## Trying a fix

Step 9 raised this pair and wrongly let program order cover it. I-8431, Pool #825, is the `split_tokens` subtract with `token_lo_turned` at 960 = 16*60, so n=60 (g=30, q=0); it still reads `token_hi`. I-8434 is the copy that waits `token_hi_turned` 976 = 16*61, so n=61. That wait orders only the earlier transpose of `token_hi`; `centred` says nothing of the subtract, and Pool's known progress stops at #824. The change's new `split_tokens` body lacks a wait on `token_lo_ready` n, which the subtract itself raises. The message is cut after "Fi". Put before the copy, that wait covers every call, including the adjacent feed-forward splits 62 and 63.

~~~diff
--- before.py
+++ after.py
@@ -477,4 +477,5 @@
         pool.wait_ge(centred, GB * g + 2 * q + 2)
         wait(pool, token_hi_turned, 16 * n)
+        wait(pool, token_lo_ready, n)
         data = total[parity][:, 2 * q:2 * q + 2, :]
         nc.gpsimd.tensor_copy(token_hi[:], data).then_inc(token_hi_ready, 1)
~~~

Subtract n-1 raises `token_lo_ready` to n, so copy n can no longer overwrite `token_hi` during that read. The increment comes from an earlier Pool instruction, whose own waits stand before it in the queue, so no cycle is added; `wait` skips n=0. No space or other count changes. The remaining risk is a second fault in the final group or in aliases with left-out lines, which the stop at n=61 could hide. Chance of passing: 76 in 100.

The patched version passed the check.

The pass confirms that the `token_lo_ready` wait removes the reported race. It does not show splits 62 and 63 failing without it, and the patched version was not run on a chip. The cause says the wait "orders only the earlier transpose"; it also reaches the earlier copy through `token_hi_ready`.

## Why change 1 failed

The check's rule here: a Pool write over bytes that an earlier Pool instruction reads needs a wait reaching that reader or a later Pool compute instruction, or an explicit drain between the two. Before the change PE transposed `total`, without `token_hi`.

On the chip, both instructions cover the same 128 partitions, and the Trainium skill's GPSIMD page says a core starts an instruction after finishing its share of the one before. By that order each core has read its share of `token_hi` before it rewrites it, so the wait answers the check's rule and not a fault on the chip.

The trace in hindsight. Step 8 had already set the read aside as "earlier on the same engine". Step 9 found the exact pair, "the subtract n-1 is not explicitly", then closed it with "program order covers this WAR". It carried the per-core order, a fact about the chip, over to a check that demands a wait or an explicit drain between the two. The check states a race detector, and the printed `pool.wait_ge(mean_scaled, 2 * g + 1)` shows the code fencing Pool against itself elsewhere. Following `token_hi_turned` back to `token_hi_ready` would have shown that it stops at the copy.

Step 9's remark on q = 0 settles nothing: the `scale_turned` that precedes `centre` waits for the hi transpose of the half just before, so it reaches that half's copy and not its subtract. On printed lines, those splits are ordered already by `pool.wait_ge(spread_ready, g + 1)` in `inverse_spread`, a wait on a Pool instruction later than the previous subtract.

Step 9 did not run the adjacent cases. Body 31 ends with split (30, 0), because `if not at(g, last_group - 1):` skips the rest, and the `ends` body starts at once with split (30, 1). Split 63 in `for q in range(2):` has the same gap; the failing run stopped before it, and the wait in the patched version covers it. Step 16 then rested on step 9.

==

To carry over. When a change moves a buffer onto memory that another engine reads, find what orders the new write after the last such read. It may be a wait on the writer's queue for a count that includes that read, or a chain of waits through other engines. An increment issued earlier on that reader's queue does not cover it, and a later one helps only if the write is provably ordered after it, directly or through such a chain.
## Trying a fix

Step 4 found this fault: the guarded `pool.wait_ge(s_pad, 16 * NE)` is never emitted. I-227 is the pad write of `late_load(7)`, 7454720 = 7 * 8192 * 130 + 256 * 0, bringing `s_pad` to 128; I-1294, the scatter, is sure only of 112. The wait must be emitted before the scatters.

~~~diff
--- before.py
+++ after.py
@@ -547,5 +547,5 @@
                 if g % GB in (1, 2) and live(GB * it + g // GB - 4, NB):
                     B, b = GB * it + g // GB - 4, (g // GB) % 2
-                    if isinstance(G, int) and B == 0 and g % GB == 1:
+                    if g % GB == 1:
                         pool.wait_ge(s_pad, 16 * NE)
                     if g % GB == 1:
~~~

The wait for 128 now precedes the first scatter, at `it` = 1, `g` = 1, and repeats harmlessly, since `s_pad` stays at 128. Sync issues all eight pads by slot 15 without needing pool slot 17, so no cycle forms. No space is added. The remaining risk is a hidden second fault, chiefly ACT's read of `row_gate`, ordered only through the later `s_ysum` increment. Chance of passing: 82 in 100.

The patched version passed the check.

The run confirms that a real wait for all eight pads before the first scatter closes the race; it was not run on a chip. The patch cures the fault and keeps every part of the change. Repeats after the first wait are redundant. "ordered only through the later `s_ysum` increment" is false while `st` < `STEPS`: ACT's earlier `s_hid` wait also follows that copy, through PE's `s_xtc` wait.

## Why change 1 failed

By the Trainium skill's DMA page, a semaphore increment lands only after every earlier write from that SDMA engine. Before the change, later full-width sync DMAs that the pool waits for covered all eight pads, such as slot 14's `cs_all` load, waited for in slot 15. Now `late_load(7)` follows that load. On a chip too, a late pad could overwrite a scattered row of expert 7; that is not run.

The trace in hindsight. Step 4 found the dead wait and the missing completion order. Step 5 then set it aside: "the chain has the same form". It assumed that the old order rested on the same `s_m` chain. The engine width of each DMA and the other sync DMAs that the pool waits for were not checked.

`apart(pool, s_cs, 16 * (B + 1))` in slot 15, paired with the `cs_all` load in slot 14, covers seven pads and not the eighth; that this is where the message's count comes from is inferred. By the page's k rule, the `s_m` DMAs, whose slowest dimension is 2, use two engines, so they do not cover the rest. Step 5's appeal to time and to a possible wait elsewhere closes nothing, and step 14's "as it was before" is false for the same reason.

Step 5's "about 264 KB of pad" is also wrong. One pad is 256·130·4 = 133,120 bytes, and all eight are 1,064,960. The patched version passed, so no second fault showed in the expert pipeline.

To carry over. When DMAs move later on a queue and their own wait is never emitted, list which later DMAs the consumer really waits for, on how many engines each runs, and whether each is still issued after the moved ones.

--

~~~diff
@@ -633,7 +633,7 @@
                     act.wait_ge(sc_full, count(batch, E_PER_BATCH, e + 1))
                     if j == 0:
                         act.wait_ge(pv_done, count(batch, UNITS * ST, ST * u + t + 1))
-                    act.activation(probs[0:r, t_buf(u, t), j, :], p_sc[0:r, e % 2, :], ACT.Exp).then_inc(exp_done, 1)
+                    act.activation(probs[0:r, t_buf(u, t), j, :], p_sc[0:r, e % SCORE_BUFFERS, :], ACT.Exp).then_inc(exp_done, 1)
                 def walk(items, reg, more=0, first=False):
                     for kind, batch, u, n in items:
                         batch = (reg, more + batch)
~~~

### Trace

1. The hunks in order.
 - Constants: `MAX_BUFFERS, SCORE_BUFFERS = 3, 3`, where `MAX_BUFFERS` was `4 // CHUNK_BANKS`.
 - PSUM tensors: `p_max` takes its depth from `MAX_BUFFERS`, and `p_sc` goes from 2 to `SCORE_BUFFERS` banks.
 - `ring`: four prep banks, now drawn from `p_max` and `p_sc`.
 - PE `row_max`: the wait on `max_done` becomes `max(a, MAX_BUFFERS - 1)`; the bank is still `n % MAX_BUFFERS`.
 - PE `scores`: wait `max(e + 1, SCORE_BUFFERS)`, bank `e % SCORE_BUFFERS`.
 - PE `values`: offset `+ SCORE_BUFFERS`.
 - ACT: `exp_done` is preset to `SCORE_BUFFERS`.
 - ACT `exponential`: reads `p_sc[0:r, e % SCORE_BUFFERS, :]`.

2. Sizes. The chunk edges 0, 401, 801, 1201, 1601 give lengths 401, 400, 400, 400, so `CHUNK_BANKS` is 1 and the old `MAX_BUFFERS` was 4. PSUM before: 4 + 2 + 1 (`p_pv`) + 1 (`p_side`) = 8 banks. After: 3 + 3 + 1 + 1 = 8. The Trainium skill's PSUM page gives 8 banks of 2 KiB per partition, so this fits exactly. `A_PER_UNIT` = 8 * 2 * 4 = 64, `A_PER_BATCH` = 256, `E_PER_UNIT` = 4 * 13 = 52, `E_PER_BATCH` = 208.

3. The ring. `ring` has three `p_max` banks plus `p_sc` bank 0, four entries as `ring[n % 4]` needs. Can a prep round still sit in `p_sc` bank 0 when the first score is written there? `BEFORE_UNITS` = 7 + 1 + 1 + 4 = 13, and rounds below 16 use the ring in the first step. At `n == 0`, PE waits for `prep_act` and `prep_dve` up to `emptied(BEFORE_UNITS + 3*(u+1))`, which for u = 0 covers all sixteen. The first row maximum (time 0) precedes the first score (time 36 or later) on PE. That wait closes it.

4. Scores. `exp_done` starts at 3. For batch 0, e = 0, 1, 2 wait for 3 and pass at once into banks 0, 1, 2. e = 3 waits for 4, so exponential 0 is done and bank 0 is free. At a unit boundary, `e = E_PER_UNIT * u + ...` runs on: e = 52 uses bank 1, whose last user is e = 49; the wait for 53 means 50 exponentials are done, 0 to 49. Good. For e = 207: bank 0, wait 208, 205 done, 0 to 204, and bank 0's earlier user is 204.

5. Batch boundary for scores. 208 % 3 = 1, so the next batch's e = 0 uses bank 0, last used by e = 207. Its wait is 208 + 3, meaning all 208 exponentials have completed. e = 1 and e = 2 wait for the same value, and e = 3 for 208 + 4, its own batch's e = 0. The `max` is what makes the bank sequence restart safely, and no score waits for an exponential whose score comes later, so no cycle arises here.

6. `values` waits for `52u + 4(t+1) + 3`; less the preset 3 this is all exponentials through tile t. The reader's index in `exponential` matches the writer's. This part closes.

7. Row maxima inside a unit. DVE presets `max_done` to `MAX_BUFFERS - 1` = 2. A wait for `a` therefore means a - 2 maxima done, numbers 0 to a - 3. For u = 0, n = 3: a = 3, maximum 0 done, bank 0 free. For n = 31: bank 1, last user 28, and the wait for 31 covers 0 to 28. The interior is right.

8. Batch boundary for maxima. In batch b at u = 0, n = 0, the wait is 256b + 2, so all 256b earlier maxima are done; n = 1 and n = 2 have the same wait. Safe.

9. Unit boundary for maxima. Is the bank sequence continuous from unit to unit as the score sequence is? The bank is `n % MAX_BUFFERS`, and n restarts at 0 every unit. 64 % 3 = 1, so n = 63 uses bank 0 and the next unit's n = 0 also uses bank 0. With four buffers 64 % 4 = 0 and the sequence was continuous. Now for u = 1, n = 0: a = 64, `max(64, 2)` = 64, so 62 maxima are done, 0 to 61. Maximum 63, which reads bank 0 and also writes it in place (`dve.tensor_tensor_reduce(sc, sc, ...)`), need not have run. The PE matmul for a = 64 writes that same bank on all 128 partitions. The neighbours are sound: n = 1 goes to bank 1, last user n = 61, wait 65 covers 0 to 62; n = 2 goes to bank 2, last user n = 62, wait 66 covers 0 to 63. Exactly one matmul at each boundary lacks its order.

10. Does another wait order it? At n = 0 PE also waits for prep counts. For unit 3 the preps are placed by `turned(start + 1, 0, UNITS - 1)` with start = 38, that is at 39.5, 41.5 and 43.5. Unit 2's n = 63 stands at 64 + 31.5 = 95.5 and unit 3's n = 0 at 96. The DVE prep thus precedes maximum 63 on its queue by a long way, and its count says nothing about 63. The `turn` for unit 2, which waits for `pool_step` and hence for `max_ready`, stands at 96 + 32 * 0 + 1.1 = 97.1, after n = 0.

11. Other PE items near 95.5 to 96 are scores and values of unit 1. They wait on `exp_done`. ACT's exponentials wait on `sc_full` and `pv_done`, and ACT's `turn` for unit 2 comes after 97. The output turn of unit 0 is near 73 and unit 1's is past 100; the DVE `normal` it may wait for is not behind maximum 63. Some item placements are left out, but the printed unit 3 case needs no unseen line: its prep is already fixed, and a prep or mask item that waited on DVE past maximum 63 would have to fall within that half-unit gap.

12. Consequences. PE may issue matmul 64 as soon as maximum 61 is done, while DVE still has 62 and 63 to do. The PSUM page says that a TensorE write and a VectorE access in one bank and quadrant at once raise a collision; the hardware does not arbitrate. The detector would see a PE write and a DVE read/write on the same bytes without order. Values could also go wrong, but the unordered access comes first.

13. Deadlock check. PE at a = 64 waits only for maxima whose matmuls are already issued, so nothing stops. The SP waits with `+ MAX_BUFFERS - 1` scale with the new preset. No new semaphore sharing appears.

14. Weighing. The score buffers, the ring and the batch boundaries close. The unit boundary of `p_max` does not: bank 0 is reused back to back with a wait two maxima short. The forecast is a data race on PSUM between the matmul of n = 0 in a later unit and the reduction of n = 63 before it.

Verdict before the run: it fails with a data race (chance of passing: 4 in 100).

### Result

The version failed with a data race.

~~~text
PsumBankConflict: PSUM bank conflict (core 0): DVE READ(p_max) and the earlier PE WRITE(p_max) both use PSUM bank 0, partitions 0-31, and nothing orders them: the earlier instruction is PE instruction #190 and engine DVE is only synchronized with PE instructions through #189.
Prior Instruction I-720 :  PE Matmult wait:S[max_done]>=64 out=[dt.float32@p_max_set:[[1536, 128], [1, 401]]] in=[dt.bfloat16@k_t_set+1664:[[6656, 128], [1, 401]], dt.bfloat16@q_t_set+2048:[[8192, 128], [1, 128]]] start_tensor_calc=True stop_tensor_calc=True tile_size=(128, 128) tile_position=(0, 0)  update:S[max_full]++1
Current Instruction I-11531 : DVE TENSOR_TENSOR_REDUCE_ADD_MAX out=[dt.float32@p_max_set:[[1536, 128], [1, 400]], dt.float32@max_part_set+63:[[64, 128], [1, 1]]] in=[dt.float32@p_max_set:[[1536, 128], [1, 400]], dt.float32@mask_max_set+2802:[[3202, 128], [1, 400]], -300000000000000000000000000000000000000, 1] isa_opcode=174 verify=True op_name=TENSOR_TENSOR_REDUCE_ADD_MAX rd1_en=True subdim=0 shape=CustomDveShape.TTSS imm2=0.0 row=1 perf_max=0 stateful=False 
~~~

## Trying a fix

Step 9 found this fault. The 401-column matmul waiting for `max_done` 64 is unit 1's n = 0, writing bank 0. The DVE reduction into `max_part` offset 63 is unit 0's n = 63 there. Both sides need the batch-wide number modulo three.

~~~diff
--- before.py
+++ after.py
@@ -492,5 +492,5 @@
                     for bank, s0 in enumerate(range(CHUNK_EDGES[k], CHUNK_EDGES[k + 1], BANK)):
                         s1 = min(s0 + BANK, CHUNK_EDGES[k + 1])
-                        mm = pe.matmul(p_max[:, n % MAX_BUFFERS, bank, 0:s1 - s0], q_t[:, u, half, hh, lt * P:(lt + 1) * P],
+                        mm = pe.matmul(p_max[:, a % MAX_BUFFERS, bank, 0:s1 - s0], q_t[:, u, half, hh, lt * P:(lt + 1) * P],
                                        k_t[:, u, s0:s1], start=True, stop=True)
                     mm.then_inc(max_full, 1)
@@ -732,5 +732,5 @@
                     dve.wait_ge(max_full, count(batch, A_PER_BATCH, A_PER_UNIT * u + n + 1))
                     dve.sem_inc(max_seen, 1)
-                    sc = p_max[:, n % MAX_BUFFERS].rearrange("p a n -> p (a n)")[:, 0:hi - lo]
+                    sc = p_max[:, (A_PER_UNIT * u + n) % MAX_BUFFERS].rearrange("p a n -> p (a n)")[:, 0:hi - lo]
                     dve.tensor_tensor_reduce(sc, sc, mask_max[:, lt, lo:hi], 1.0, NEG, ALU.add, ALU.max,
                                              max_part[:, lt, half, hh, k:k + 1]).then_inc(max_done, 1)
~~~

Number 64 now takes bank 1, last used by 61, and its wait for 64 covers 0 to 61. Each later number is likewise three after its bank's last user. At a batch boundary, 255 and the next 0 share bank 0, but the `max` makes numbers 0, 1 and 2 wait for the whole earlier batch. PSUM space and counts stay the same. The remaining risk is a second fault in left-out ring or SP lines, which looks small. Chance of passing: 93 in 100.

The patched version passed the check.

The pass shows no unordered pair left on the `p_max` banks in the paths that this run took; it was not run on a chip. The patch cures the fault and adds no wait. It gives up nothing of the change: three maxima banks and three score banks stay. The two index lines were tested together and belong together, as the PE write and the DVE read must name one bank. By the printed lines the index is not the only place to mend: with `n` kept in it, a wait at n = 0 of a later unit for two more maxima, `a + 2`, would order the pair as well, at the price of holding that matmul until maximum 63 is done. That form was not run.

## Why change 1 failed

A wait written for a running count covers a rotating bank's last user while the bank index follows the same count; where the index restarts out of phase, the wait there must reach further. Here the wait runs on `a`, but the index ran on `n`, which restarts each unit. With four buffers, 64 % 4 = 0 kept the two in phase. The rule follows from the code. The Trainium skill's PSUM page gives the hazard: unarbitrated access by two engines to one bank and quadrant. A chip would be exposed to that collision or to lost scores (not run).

About this task >> Retype exactly the lines above, from the one with "This part closes." through the one with "8. Batch boundary", inclusive.

Answer below >>
6. `values` waits for `52u + 4(t+1) + 3`; less the preset 3 this is all exponentials through tile t. The reader's index in `exponential` matches the writer's. This part closes.

7. Row maxima inside a unit. DVE presets `max_done` to `MAX_BUFFERS - 1` = 2. A wait for `a` therefore means a - 2 maxima done, numbers 0 to a - 3. For u = 0, n = 3: a = 3, maximum 0 done, bank 0 free. For n = 31: bank 1, last user 28, and the wait for 31 covers 0 to 28. The interior is right.

8. Batch boundary for maxima. In batch b at u = 0, n = 0, the wait is 256b + 2, so all 256b earlier maxima are done; n = 1 and n = 2 have the same wait. Safe.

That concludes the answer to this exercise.